_Instructions for the task_.
When you answer, give every record back exactly as written.

_Extracted records_.
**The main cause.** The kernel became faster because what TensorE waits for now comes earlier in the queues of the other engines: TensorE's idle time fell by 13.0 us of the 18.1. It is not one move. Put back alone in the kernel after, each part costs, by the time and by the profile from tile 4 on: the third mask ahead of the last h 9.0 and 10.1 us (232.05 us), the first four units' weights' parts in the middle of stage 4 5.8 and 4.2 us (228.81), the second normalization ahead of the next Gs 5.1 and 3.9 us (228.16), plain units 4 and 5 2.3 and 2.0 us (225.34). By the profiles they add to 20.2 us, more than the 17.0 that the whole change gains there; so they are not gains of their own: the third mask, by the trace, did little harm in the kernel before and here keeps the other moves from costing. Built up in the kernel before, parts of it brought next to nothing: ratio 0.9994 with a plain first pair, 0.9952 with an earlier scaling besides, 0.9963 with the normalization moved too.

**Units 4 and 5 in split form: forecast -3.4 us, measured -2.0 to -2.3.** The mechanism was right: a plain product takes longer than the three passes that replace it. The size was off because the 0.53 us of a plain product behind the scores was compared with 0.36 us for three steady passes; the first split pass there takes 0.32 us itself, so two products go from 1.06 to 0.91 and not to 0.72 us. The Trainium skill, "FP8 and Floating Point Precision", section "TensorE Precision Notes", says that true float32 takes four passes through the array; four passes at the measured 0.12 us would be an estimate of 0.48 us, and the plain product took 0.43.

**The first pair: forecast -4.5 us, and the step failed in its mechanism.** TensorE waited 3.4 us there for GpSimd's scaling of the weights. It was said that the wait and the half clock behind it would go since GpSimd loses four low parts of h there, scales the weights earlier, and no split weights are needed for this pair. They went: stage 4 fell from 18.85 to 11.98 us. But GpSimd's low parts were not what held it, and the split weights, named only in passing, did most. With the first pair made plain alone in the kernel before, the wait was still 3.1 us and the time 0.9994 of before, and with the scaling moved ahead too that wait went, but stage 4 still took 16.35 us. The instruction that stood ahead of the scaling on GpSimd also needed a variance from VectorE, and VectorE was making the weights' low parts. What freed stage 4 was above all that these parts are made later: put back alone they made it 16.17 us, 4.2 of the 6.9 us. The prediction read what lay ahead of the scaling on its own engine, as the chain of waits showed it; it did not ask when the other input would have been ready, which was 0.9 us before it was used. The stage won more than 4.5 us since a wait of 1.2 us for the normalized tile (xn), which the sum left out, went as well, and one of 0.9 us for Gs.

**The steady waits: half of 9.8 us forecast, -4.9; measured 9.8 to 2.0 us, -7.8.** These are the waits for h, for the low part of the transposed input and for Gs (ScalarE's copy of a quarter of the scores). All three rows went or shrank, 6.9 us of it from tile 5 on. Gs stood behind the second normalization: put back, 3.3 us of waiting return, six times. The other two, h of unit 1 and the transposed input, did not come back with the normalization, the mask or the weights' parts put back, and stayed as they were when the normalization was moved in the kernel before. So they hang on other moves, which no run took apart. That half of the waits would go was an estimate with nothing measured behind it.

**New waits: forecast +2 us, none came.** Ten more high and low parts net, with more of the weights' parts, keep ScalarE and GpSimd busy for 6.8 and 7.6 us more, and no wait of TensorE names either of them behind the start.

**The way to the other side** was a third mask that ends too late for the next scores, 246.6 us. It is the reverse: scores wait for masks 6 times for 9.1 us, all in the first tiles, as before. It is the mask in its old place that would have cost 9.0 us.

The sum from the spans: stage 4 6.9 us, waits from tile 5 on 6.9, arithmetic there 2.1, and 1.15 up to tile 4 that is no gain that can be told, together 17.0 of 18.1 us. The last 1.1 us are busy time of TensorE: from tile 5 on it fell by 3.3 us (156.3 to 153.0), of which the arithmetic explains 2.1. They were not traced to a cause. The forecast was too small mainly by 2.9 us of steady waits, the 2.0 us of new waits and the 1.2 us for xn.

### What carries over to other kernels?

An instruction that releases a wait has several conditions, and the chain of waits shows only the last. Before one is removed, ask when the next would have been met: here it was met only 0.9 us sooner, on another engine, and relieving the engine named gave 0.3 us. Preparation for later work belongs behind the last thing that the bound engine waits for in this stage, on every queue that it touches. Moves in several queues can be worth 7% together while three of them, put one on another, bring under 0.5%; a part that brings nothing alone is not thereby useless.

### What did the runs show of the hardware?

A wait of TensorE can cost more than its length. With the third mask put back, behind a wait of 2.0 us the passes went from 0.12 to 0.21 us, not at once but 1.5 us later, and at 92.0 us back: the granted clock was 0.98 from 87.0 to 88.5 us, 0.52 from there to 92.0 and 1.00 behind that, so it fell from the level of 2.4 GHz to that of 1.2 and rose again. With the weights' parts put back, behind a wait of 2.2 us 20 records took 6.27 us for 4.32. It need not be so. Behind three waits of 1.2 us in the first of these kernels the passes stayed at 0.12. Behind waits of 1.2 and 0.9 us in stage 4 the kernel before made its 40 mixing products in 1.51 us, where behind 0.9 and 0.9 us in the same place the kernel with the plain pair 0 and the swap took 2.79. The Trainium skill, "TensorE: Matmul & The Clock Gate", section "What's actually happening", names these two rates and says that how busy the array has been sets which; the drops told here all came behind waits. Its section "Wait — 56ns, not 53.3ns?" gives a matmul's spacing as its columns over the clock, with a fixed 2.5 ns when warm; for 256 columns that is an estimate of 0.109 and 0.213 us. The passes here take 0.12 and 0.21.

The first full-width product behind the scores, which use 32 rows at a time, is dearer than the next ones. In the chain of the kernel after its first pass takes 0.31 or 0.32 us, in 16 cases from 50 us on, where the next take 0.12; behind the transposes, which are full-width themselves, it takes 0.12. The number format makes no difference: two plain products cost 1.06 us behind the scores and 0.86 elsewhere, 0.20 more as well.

_Exercise solution_.
**The main cause.** The kernel became faster because what TensorE waits for now comes earlier in the queues of the other engines: TensorE's idle time fell by 13.0 us of the 18.1. It is not one move. Put back alone in the kernel after, each part costs, by the time and by the profile from tile 4 on: the third mask ahead of the last h 9.0 and 10.1 us (232.05 us), the first four units' weights' parts in the middle of stage 4 5.8 and 4.2 us (228.81), the second normalization ahead of the next Gs 5.1 and 3.9 us (228.16), plain units 4 and 5 2.3 and 2.0 us (225.34). By the profiles they add to 20.2 us, more than the 17.0 that the whole change gains there; so they are not gains of their own: the third mask, by the trace, did little harm in the kernel before and here keeps the other moves from costing. Built up in the kernel before, parts of it brought next to nothing: ratio 0.9994 with a plain first pair, 0.9952 with an earlier scaling besides, 0.9963 with the normalization moved too.

**Units 4 and 5 in split form: forecast -3.4 us, measured -2.0 to -2.3.** The mechanism was right: a plain product takes longer than the three passes that replace it. The size was off because the 0.53 us of a plain product behind the scores was compared with 0.36 us for three steady passes; the first split pass there takes 0.32 us itself, so two products go from 1.06 to 0.91 and not to 0.72 us. The Trainium skill, "FP8 and Floating Point Precision", section "TensorE Precision Notes", says that true float32 takes four passes through the array; four passes at the measured 0.12 us would be an estimate of 0.48 us, and the plain product took 0.43.

**The first pair: forecast -4.5 us, and the step failed in its mechanism.** TensorE waited 3.4 us there for GpSimd's scaling of the weights. It was said that the wait and the half clock behind it would go since GpSimd loses four low parts of h there, scales the weights earlier, and no split weights are needed for this pair. They went: stage 4 fell from 18.85 to 11.98 us. But GpSimd's low parts were not what held it, and the split weights, named only in passing, did most. With the first pair made plain alone in the kernel before, the wait was still 3.1 us and the time 0.9994 of before, and with the scaling moved ahead too that wait went, but stage 4 still took 16.35 us. The instruction that stood ahead of the scaling on GpSimd also needed a variance from VectorE, and VectorE was making the weights' low parts. What freed stage 4 was above all that these parts are made later: put back alone they made it 16.17 us, 4.2 of the 6.9 us. The prediction read what lay ahead of the scaling on its own engine, as the chain of waits showed it; it did not ask when the other input would have been ready, which was 0.9 us before it was used. The stage won more than 4.5 us since a wait of 1.2 us for the normalized tile (xn), which the sum left out, went as well, and one of 0.9 us for Gs.

**The steady waits: half of 9.8 us forecast, -4.9; measured 9.8 to 2.0 us, -7.8.** These are the waits for h, for the low part of the transposed input and for Gs (ScalarE's copy of a quarter of the scores). All three rows went or shrank, 6.9 us of it from tile 5 on. Gs stood behind the second normalization: put back, 3.3 us of waiting return, six times. The other two, h of unit 1 and the transposed input, did not come back with the normalization, the mask or the weights' parts put back, and stayed as they were when the normalization was moved in the kernel before. So they hang on other moves, which no run took apart. That half of the waits would go was an estimate with nothing measured behind it.

**New waits: forecast +2 us, none came.** Ten more high and low parts net, with more of the weights' parts, keep ScalarE and GpSimd busy for 6.8 and 7.6 us more, and no wait of TensorE names either of them behind the start.

**The way to the other side** was a third mask that ends too late for the next scores, 246.6 us. It is the reverse: scores wait for masks 6 times for 9.1 us, all in the first tiles, as before. It is the mask in its old place that would have cost 9.0 us.

The sum from the spans: stage 4 6.9 us, waits from tile 5 on 6.9, arithmetic there 2.1, and 1.15 up to tile 4 that is no gain that can be told, together 17.0 of 18.1 us. The last 1.1 us are busy time of TensorE: from tile 5 on it fell by 3.3 us (156.3 to 153.0), of which the arithmetic explains 2.1. They were not traced to a cause. The forecast was too small mainly by 2.9 us of steady waits, the 2.0 us of new waits and the 1.2 us for xn.

### What carries over to other kernels?

An instruction that releases a wait has several conditions, and the chain of waits shows only the last. Before one is removed, ask when the next would have been met: here it was met only 0.9 us sooner, on another engine, and relieving the engine named gave 0.3 us. Preparation for later work belongs behind the last thing that the bound engine waits for in this stage, on every queue that it touches. Moves in several queues can be worth 7% together while three of them, put one on another, bring under 0.5%; a part that brings nothing alone is not thereby useless.

### What did the runs show of the hardware?

A wait of TensorE can cost more than its length. With the third mask put back, behind a wait of 2.0 us the passes went from 0.12 to 0.21 us, not at once but 1.5 us later, and at 92.0 us back: the granted clock was 0.98 from 87.0 to 88.5 us, 0.52 from there to 92.0 and 1.00 behind that, so it fell from the level of 2.4 GHz to that of 1.2 and rose again. With the weights' parts put back, behind a wait of 2.2 us 20 records took 6.27 us for 4.32. It need not be so. Behind three waits of 1.2 us in the first of these kernels the passes stayed at 0.12. Behind waits of 1.2 and 0.9 us in stage 4 the kernel before made its 40 mixing products in 1.51 us, where behind 0.9 and 0.9 us in the same place the kernel with the plain pair 0 and the swap took 2.79. The Trainium skill, "TensorE: Matmul & The Clock Gate", section "What's actually happening", names these two rates and says that how busy the array has been sets which; the drops told here all came behind waits. Its section "Wait — 56ns, not 53.3ns?" gives a matmul's spacing as its columns over the clock, with a fixed 2.5 ns when warm; for 256 columns that is an estimate of 0.109 and 0.213 us. The passes here take 0.12 and 0.21.

The first full-width product behind the scores, which use 32 rows at a time, is dearer than the next ones. In the chain of the kernel after its first pass takes 0.31 or 0.32 us, in 16 cases from 50 us on, where the next take 0.12; behind the transposes, which are full-width themselves, it takes 0.12. The number format makes no difference: two plain products cost 1.06 us behind the scores and 0.86 elsewhere, 0.20 more as well.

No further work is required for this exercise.